Pour Nanna-Josephine Roloff, c’est plus une question de principe que de prix. « En Allemagne, la précarité menstruelle n’est pas un sujet de société au même titre qu’au Royaume-Uni, où 10 % des femmes n’ont même pas les moyens de s’acheter des protections périodiques », explique-t-elle.

« Mais, pour une femme SDF, ou pour une famille modeste avec une maman et deux adolescentes, le budget tampons peut peser lourd, tout de même. »

Demande de produits durables

Pour un nombre croissant de femmes allemandes, cependant, le prix des protections hygiéniques est d’importance secondaire face aux considérations écologiques.

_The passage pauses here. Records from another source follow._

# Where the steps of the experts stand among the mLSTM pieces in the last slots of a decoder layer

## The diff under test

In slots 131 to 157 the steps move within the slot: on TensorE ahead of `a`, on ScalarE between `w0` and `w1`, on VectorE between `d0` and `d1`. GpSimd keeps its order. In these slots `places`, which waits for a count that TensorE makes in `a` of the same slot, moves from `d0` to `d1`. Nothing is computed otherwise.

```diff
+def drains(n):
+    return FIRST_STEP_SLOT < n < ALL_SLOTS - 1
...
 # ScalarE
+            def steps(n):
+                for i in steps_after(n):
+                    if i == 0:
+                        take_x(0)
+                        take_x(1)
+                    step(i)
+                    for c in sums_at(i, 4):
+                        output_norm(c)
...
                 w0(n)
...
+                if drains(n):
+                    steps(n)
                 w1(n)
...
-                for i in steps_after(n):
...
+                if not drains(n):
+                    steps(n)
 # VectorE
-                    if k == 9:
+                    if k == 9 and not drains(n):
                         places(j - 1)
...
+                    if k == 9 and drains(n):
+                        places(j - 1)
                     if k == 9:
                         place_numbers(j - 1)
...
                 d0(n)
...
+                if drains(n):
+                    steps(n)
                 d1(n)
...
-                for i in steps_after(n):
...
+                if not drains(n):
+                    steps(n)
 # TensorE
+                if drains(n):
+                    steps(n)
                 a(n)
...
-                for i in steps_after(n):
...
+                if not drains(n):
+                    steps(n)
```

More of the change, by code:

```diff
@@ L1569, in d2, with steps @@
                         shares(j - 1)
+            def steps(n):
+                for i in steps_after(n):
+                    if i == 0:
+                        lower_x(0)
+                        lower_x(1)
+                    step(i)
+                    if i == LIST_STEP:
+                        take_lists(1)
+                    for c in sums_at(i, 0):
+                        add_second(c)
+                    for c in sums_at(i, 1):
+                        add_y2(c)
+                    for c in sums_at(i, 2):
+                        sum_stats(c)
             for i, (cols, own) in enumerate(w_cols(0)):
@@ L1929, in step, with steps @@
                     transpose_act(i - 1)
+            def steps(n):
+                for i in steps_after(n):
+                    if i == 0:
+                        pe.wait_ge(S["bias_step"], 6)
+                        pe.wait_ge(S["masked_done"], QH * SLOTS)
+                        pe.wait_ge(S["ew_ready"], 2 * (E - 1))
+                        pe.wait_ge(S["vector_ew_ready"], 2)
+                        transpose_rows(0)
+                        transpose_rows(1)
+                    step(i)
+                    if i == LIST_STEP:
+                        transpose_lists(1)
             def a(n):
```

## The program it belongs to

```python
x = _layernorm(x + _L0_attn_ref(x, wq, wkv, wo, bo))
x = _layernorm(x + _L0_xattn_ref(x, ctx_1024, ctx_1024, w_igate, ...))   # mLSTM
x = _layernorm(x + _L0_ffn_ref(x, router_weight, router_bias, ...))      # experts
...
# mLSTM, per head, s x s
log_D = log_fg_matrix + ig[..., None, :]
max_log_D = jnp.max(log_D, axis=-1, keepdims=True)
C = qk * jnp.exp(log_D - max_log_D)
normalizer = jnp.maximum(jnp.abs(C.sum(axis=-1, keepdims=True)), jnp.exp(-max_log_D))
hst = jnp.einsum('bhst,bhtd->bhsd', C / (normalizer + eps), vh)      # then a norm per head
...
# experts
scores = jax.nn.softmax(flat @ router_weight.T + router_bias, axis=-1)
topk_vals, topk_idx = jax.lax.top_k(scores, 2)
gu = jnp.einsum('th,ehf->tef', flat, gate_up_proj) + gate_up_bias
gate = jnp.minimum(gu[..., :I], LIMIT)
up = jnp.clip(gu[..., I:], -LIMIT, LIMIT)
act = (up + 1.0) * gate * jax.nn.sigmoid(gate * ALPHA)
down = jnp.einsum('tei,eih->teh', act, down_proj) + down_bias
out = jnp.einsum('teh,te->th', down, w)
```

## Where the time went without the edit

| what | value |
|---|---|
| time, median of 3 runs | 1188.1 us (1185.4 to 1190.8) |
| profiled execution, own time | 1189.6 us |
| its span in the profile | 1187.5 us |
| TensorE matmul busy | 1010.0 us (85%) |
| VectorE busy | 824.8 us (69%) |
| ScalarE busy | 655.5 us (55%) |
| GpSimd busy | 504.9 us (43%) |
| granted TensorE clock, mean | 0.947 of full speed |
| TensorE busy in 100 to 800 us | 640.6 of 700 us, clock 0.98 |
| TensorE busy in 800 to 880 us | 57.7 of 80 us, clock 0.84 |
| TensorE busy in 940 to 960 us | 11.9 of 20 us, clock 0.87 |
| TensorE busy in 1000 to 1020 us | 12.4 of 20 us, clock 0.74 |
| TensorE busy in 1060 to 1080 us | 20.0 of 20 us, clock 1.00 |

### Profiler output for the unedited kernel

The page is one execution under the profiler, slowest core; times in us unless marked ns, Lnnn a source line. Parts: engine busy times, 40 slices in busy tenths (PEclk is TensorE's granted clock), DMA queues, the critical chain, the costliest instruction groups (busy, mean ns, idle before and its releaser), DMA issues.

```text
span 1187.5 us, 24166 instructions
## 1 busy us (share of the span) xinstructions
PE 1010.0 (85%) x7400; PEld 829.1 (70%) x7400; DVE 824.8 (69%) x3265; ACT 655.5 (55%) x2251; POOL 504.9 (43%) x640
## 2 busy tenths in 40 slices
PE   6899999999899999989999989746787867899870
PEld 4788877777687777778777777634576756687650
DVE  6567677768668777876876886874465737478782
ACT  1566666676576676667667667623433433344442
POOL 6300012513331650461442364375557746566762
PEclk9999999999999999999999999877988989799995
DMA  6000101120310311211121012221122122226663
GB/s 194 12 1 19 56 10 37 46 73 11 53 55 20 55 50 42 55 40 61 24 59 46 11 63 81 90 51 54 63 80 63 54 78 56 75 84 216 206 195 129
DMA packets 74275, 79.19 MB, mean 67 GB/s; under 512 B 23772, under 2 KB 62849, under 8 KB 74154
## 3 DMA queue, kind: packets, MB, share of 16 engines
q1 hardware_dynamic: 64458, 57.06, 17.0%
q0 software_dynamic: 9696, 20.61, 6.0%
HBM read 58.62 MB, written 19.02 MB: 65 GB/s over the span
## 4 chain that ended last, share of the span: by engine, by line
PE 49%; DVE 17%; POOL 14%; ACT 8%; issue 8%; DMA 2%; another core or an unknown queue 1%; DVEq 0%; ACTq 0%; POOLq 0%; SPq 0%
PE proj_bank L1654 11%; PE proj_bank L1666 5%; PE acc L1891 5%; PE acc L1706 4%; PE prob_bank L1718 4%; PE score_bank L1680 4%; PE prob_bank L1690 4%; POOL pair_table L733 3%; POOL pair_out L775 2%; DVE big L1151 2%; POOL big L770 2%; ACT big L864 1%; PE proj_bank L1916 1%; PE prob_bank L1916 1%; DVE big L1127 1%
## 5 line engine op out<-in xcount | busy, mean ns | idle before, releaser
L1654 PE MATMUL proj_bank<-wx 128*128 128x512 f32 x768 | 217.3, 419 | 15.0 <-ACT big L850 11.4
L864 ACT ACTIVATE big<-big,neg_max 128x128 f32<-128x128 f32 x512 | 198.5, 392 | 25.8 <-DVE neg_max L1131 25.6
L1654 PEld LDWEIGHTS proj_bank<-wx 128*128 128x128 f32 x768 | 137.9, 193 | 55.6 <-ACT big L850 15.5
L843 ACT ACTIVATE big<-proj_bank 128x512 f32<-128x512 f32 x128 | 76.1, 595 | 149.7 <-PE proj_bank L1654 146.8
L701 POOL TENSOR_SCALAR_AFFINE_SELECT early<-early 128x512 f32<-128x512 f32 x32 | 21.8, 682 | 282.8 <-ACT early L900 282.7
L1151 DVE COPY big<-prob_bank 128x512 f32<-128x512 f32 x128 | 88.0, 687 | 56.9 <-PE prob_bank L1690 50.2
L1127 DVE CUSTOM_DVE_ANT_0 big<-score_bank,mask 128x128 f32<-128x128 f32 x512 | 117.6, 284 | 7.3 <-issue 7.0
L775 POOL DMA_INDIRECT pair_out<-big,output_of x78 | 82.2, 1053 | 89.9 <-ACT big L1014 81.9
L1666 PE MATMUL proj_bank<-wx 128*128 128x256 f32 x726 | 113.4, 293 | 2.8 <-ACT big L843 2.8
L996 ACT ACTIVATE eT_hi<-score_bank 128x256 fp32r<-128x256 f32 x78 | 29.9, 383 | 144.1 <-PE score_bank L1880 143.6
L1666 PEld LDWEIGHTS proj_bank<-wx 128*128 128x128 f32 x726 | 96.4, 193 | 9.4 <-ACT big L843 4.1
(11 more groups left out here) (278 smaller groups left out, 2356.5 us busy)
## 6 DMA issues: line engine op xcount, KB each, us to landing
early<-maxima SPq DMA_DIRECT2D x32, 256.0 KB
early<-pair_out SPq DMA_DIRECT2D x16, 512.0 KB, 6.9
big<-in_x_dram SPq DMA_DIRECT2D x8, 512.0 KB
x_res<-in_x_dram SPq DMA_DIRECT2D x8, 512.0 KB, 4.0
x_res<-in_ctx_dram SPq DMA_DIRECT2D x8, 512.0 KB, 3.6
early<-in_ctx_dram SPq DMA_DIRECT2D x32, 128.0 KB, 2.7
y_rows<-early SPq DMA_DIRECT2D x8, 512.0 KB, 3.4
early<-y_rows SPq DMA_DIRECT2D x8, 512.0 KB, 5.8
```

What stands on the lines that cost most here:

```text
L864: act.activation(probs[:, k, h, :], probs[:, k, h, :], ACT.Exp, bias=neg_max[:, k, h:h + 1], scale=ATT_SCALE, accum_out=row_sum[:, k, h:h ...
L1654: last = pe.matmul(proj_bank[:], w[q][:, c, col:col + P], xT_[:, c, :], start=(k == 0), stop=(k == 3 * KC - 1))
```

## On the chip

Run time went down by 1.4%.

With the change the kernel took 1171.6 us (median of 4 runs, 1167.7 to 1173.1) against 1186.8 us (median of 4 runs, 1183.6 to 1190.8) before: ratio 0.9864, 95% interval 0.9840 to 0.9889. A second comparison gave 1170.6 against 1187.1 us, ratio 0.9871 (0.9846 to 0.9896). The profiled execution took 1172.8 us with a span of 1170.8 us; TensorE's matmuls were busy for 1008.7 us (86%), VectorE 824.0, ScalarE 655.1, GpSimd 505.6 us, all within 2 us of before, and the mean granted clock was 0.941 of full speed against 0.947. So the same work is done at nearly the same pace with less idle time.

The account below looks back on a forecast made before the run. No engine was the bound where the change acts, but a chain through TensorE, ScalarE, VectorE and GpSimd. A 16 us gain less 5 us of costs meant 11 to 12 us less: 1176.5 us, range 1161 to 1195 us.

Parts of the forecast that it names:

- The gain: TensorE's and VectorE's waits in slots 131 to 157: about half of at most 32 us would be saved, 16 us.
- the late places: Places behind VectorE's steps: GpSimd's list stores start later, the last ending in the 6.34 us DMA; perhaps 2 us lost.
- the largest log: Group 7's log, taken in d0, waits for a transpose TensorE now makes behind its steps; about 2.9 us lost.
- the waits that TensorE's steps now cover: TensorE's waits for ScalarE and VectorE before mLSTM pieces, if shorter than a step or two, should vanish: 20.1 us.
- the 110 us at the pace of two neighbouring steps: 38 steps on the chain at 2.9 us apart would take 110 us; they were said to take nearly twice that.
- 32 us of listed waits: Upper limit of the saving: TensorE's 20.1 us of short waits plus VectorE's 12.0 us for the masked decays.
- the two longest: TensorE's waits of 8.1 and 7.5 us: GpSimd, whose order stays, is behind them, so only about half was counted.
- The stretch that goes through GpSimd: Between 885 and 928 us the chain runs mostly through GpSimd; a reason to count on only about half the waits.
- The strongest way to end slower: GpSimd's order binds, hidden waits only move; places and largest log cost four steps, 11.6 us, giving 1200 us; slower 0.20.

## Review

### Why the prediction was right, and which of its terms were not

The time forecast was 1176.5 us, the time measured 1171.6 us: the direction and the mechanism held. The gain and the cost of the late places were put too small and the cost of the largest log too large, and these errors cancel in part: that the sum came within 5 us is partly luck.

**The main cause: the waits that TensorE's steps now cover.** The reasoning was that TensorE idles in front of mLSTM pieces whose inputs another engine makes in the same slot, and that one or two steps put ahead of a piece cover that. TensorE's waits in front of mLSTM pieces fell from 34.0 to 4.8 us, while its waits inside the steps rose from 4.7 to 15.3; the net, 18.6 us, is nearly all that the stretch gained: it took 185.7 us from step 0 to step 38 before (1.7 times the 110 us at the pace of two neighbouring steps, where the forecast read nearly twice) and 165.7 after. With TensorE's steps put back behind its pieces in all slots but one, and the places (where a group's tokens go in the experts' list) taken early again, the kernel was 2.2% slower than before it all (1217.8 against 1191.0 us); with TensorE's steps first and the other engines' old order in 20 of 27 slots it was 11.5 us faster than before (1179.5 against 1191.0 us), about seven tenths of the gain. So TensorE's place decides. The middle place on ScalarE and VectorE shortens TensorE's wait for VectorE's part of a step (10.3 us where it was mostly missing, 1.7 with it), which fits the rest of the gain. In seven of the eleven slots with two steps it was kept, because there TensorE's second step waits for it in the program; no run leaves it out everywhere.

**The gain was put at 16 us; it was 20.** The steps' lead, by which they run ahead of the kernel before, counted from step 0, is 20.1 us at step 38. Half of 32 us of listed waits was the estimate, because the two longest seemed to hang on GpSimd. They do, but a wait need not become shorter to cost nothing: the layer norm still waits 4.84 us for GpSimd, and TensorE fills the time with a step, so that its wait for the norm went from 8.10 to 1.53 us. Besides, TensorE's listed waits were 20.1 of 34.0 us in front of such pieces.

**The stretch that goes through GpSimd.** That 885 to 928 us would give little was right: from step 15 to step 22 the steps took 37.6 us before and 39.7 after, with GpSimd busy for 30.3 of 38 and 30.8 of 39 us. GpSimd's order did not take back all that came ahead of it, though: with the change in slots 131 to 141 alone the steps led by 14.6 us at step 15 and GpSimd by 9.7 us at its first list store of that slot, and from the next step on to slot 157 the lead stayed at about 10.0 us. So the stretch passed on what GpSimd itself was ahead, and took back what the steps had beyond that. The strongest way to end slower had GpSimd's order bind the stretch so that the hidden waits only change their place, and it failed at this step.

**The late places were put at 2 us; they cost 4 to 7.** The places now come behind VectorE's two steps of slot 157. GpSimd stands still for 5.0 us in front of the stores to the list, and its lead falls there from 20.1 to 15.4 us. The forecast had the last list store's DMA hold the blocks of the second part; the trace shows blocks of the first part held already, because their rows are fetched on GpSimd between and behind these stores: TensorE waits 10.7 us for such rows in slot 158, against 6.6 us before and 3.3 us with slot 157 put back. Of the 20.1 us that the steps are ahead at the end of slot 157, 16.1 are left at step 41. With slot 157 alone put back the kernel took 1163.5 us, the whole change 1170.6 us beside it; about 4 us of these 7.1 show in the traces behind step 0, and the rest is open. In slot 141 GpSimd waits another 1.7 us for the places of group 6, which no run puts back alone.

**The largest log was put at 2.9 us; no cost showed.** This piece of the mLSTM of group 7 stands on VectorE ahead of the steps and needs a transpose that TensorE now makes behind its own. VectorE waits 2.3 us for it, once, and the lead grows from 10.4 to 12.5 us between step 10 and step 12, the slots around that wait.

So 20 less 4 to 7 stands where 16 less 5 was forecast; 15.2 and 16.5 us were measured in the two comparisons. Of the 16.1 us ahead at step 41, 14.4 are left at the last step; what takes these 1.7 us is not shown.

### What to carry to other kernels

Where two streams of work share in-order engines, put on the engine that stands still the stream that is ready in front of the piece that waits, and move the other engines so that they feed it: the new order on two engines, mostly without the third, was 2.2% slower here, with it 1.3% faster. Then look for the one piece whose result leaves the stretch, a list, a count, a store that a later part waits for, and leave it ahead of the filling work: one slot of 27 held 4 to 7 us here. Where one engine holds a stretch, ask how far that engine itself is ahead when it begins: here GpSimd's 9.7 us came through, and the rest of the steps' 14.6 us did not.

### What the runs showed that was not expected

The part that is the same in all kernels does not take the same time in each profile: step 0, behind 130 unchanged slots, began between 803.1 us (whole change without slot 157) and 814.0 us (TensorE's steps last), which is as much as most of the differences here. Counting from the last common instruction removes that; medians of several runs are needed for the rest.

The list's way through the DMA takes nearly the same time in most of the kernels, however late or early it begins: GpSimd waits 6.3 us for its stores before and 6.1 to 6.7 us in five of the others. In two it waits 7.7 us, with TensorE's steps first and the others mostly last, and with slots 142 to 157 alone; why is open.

La tendance du bio et du zéro déchet a aussi gagné la sphère de l’hygiène féminine, et certaines clientes sont prêtes à payer plus cher pour des produits de fabrication écologique, sans plastique. « Nous observons que nos clientes sont de plus en plus concernées par l’aspect environnemental et que la demande de produits durables augmente », explique Sebastian Bayer, directeur marketing de la chaîne de magasins DM Drogerie Markt, spécialiste du soin corporel.

« L’utilisation de coton bio dans la fabrication des tampons et serviettes revêt désormais une grande importance. Nous nous attendons à ce que le marché continue d’évoluer. »

Plusieurs start-up nouvellement créées évoluent déjà sur ce marché en plein essor. C’est le cas de The Female Company, fondée début 2018 par deux amies après un voyage en Inde, où les tabous vivaces qui frappent les femmes pendant leurs règles les ont atterrées. « Mais de retour en Allemagne, nous avons constaté que tout n’est pas rose ici », explique Ann-Sophie Claus, l’un des deux cofondatrices de The Female Company : « Pendant nos déplacements, nous cachons nos tampons au creux de notre poing. Et surtout, les jeunes filles ont du mal à parler de leurs règles. »

La petite entreprise, basée à Stuttgart, vend des tampons fabriqués exclusivement à partir de coton bio. Pour quelques euros par mois, les clientes peuvent s’abonner et recevoir leur colis mensuel de protections sans pesticides – emballées dans des boîtes « bariolées et valorisantes, souligne Ann-Sophie Claus, qui ne sont pas destinées à être planquées au fond d’un placard mais placées en évidence dans la salle de bain afin que ces messieurs se fassent une idée du vécu biologique de leur compagne ».

De leur côté, les médecins estiment qu’aujourd’hui les protections périodiques conventionnelles ne sont pas nécessairement pires que les produits étiquetés bio pour la santé des femmes. Et ils pointent même un potentiel effet pervers à la généralisation des protections périodiques écologiques. Doris Scharrel, gynécologue à Kiel, craint ainsi que le prix des tampons et serviettes hygiéniques finisse par augmenter et pénaliser les plus pauvres. Mais pour elle, ces discussions sur les menstruations dans la sphère publique ont un avantage indéniable : le sujet est moins tabou qu’autrefois.

#RèglesNonDites, le projet

France, Kenya, Inde, Suède, Corée du Sud, Allemagne ou Burkina Faso. Dans une série de reportages, nous avons voulu montrer comment la précarité menstruelle touche les femmes les plus vulnérables dans le monde.

De quoi parle-t-on, combien de femmes sont concernées, quelles politiques publiques sont mises en place alors que ce sujet est depuis peu inscrit à l’agenda politique en France ?

Les règles restent un sujet dont on parle peu dans la sphère publique. Or, mettre des mots sur un tabou permet de réduire les risques, potentiellement dévastateurs, liés à l’ignorance et aux fantasmes.